I'd like a video to show colored mist flowing out of exhaust flange at incremental valve lifts, the same with intakes, only viewing from the opening intake valve in chamber at incremental lifts. Which side or area of the intake valve does the flow favor? Same with exhaust, which side of the exhaust port flange does the flow favor or do the gasses stay in the center of port for the most part? Maybe a clear lexan model of a head & ports would be needed?
I’ve been thinking if I were to set a head on my block, seal that cylinder with a used head gasket, inject a colored liquid of some sort into the cylinder, then pressurize that cylinder with air thru the spark plug hole, then open the valve (checking spring installed) and the air pressure would theoretically push out the dye leaving a trail The intake side might be tougher to do being I’d have to create a vacuum. The only variable if it’s doable is the intake is not in the equation. If anything I think it would be interesting to do, see what happens!

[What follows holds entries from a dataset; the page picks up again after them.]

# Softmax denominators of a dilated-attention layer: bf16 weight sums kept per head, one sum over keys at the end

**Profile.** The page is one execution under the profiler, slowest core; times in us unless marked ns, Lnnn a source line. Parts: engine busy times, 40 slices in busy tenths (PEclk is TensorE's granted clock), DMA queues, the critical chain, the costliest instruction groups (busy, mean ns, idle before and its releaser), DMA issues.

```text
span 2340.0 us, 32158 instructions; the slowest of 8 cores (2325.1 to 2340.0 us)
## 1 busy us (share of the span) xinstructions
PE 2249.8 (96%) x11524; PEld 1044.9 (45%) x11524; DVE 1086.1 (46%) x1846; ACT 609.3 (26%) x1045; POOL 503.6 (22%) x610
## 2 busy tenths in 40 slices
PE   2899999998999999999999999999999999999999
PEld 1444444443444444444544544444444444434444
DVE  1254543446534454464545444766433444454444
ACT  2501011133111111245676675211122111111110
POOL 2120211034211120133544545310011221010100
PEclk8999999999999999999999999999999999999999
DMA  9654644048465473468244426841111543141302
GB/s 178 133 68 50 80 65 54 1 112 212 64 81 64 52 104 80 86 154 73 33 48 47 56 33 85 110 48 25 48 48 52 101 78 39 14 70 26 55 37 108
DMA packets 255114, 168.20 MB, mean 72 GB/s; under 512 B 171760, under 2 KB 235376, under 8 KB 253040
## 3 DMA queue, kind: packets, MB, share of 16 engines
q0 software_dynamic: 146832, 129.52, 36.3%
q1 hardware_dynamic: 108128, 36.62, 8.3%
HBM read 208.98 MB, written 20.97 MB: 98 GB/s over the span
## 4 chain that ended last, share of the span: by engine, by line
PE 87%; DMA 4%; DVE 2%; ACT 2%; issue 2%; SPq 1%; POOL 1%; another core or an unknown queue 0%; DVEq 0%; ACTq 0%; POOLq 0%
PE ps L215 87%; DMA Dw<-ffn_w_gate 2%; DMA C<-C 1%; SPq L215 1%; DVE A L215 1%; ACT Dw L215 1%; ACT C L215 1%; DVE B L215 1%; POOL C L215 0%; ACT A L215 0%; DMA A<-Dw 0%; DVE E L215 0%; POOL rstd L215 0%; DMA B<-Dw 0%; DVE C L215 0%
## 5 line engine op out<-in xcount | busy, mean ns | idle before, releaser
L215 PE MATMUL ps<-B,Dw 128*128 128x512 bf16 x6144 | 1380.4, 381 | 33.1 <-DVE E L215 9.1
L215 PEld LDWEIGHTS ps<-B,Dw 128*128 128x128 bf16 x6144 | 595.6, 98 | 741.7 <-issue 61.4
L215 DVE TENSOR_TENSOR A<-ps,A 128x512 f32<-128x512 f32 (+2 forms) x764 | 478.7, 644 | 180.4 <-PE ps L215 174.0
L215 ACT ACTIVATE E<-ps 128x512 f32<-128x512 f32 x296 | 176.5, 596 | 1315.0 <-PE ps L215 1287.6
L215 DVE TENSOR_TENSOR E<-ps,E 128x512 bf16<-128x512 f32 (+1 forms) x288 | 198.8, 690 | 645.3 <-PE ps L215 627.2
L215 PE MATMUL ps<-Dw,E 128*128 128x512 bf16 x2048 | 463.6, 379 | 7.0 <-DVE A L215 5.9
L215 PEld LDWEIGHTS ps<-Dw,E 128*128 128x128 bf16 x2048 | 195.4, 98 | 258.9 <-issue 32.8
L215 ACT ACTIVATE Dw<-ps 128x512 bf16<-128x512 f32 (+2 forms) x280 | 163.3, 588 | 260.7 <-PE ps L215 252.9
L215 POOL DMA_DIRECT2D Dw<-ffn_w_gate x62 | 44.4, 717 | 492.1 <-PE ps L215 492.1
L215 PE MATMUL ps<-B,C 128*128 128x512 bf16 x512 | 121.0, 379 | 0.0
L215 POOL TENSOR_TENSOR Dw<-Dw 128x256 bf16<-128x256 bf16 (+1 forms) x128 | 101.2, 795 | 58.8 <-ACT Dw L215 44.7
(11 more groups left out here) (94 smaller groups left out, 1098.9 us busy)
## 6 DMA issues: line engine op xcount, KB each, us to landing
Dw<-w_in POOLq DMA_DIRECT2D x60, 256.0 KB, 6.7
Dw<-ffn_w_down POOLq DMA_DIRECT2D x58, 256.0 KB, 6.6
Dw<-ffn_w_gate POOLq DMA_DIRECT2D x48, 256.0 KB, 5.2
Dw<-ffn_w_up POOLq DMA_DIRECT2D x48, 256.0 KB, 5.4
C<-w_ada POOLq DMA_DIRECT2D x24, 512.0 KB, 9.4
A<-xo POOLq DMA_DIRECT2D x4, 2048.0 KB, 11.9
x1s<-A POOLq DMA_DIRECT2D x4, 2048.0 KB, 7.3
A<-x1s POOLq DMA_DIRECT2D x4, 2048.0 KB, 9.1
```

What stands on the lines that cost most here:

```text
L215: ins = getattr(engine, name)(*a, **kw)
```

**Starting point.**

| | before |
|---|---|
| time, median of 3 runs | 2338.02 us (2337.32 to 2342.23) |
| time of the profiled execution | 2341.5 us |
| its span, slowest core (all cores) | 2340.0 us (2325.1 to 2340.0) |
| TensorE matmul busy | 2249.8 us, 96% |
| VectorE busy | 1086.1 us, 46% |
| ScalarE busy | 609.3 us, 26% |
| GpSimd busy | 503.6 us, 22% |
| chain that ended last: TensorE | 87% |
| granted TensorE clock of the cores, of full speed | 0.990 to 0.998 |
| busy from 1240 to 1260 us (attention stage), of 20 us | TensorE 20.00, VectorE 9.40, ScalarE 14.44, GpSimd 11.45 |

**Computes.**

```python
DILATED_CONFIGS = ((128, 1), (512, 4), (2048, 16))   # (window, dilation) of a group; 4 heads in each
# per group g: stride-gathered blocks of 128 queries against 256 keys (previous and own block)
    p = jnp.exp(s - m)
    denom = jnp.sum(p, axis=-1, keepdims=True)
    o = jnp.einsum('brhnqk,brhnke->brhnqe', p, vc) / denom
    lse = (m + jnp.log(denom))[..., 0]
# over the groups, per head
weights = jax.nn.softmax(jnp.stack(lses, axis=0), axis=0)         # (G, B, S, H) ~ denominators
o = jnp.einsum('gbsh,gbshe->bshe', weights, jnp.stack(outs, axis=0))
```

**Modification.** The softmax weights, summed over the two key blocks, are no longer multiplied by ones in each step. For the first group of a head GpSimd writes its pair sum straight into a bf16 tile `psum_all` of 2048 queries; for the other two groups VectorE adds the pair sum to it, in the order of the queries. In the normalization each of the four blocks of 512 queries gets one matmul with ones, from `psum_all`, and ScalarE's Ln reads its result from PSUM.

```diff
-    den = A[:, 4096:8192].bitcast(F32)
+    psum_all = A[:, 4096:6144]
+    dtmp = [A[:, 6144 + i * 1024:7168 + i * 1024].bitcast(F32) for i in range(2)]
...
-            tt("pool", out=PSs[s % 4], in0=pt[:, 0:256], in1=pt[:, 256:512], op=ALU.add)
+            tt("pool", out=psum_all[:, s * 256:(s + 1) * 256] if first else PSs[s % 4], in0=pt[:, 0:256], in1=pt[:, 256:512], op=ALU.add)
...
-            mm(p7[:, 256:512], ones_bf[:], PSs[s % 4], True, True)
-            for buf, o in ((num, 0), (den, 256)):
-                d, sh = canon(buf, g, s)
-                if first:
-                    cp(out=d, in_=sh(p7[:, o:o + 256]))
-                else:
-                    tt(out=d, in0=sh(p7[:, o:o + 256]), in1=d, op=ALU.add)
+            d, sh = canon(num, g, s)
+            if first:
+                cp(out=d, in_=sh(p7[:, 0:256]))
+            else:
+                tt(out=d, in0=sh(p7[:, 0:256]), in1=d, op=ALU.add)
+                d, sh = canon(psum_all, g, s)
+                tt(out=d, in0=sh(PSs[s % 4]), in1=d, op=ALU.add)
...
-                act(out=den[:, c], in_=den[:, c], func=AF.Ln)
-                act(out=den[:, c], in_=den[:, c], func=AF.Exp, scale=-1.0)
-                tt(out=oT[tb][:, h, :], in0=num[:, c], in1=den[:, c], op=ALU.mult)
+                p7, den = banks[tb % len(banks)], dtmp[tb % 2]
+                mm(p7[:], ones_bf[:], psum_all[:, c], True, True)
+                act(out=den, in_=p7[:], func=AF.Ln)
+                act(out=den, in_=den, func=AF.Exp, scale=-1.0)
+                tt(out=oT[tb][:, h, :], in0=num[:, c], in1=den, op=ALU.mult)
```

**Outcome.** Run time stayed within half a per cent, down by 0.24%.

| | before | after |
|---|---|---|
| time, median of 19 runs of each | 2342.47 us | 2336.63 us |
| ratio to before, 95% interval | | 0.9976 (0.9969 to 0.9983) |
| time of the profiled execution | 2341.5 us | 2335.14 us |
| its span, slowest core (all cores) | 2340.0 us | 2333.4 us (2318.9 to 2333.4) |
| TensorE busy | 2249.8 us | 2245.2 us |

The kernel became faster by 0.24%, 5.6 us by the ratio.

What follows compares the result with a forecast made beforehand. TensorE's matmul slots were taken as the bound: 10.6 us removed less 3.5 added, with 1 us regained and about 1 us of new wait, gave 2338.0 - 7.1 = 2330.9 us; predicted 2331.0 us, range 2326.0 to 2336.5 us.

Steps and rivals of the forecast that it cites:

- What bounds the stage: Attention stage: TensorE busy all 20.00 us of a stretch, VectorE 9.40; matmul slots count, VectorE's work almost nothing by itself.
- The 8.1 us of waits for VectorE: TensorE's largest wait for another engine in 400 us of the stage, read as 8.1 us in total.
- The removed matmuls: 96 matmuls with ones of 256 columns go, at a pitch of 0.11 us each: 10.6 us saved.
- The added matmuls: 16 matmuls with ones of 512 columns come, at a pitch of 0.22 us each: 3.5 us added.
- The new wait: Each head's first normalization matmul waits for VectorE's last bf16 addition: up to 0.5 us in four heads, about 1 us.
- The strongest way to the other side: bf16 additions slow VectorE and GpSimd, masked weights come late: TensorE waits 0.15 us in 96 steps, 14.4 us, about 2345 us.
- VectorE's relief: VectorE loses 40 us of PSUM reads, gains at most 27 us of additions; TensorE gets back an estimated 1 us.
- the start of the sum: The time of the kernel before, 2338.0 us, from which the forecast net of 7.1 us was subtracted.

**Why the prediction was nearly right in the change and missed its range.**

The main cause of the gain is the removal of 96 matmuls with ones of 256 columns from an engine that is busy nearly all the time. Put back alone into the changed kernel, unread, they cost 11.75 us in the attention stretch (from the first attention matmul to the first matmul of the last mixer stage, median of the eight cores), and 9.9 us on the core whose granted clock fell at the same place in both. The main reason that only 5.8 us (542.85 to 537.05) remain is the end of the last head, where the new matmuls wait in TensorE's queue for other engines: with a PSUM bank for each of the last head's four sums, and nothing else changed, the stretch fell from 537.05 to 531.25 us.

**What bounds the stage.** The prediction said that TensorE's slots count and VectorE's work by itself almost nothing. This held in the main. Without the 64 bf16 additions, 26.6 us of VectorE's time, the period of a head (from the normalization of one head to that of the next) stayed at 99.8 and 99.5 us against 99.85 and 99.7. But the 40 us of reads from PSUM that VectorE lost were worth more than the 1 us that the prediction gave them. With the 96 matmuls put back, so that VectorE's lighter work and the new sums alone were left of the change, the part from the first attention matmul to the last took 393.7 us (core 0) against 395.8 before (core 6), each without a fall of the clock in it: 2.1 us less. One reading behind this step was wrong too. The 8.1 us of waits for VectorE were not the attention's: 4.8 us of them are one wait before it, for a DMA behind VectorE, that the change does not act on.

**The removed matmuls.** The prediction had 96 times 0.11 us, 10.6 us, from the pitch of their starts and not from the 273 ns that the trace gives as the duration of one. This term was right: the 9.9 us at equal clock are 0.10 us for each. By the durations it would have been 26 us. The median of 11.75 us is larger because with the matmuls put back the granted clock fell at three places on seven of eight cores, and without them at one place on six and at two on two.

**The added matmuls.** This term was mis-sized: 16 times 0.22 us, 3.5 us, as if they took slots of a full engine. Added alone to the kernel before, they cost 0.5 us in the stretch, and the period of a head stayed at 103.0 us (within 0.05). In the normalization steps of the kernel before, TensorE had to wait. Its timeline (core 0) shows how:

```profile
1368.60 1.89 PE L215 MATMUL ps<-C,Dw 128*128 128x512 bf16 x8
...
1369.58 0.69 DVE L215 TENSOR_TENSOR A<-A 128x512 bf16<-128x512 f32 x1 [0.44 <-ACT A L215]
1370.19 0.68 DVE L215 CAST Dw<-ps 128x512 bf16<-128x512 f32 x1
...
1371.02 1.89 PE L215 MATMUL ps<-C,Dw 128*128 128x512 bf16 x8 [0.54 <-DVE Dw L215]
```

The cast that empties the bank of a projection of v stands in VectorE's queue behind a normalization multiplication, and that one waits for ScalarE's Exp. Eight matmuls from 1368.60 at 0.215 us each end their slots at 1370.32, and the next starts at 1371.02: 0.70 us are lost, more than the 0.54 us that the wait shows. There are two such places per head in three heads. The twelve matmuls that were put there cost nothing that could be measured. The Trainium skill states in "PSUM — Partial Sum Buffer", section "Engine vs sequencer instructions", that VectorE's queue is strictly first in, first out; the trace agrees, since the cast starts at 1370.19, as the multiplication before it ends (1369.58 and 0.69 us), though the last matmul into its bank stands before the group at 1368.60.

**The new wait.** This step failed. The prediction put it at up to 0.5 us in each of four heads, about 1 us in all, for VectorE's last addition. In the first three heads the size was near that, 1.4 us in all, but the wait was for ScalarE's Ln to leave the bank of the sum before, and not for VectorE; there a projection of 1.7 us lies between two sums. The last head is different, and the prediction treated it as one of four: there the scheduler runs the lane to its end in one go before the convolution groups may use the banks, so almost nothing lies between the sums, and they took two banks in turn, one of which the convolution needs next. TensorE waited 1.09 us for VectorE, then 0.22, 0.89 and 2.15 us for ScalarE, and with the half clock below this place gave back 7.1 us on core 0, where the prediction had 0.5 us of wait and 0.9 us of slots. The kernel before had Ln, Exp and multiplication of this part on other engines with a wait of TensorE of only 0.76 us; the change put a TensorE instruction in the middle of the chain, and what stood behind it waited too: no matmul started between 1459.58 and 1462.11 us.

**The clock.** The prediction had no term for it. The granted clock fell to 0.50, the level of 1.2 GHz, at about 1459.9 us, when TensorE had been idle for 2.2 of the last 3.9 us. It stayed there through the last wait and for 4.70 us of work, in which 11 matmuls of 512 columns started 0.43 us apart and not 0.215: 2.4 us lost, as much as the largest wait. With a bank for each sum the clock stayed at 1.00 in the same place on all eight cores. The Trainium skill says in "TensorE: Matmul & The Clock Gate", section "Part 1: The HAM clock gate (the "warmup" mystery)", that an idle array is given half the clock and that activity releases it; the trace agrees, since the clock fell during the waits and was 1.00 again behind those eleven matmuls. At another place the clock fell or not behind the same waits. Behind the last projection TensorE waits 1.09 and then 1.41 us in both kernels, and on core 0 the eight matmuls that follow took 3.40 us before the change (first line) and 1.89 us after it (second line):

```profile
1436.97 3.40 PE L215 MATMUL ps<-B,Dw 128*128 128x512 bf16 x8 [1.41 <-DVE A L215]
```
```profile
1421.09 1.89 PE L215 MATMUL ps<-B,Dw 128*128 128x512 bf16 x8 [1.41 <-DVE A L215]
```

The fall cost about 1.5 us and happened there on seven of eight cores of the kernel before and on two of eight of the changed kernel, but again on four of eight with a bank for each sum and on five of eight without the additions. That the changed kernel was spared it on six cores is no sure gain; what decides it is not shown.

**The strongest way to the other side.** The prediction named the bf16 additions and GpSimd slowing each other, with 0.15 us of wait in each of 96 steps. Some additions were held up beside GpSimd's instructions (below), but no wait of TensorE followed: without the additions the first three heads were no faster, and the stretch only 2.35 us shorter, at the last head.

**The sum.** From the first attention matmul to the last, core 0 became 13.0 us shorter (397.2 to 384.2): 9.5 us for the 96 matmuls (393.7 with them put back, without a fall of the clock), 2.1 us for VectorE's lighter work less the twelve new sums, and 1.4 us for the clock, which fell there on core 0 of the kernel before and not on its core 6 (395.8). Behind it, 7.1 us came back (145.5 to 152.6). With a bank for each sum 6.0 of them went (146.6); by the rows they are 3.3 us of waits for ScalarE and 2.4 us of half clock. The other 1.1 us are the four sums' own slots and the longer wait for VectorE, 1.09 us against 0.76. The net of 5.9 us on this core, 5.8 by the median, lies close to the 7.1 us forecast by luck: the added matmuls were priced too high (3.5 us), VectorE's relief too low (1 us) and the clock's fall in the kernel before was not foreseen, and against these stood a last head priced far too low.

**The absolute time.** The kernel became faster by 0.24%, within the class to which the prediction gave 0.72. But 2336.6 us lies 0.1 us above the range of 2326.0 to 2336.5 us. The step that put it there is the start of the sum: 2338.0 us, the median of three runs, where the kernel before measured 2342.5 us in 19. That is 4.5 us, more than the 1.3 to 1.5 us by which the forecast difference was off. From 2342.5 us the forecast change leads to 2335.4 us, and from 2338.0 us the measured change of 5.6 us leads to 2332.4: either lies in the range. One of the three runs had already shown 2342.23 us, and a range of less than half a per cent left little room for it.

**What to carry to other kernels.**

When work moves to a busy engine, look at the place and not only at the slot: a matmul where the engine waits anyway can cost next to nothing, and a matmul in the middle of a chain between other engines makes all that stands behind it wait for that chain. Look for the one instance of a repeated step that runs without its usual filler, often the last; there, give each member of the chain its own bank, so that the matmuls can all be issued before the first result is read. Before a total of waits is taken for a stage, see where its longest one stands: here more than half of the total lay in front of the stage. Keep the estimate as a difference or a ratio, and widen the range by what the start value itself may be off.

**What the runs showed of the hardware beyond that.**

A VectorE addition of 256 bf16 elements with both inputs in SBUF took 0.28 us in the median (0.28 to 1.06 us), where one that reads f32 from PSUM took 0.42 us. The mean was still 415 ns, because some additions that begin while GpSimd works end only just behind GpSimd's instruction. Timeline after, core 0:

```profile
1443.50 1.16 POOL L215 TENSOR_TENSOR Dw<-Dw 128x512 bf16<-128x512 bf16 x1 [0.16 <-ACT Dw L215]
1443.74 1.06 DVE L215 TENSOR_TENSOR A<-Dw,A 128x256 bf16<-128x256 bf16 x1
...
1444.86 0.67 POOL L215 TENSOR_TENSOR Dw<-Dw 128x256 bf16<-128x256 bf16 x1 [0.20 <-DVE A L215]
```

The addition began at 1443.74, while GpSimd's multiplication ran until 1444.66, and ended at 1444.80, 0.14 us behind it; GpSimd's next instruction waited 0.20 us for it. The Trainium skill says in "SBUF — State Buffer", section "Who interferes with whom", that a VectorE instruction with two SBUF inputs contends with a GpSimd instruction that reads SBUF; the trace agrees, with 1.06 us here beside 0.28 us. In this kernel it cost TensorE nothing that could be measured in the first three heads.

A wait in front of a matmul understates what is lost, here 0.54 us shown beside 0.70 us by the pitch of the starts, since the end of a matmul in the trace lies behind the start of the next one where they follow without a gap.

Intake port air flow experiences a two stage process, and especially in a two valve wedge shape open chamber as a factory head has. In terms of a 1.88” intake valve for example up to about .376” lift air passing into the chamber will use the full 360 degree perimeter of the valve to exit around. above this lift point once a larger amounts of air mass is trying to moving thru the port, the air trying to exit the valve on the cylinder wall side finds that side of the bore already saturated with flow, as in restricted because high speed air as we have talked before wants to travel in a straight line along the common wall and exit the common wall side of the valve. Now the air mass as the valve opens further finds far less resistance in the center of the bore and of course on over towards the exh valve side of the bore. Now you would also find that some 65% of the perimeter of the valve is moving most of the air flow thru it, especially once about .500” lift comes around. This is why reworking the valve bowl with a bias to enhance this flow bias effect means so much to making the best use of the valve and valve bowl throat size being employed.
Stevem, When you are testing on your flow bench, how different is the flow when the valve opens then closes and you actually get a pulse flow instead of constant flow? Or, at full throttle is the flow pulse more of a constant with rpm? Reason I ask is most, including you I imagine, check flow at .100, .200, .300, .400, on up lift, etc, and not actual running (open & closing) conditions.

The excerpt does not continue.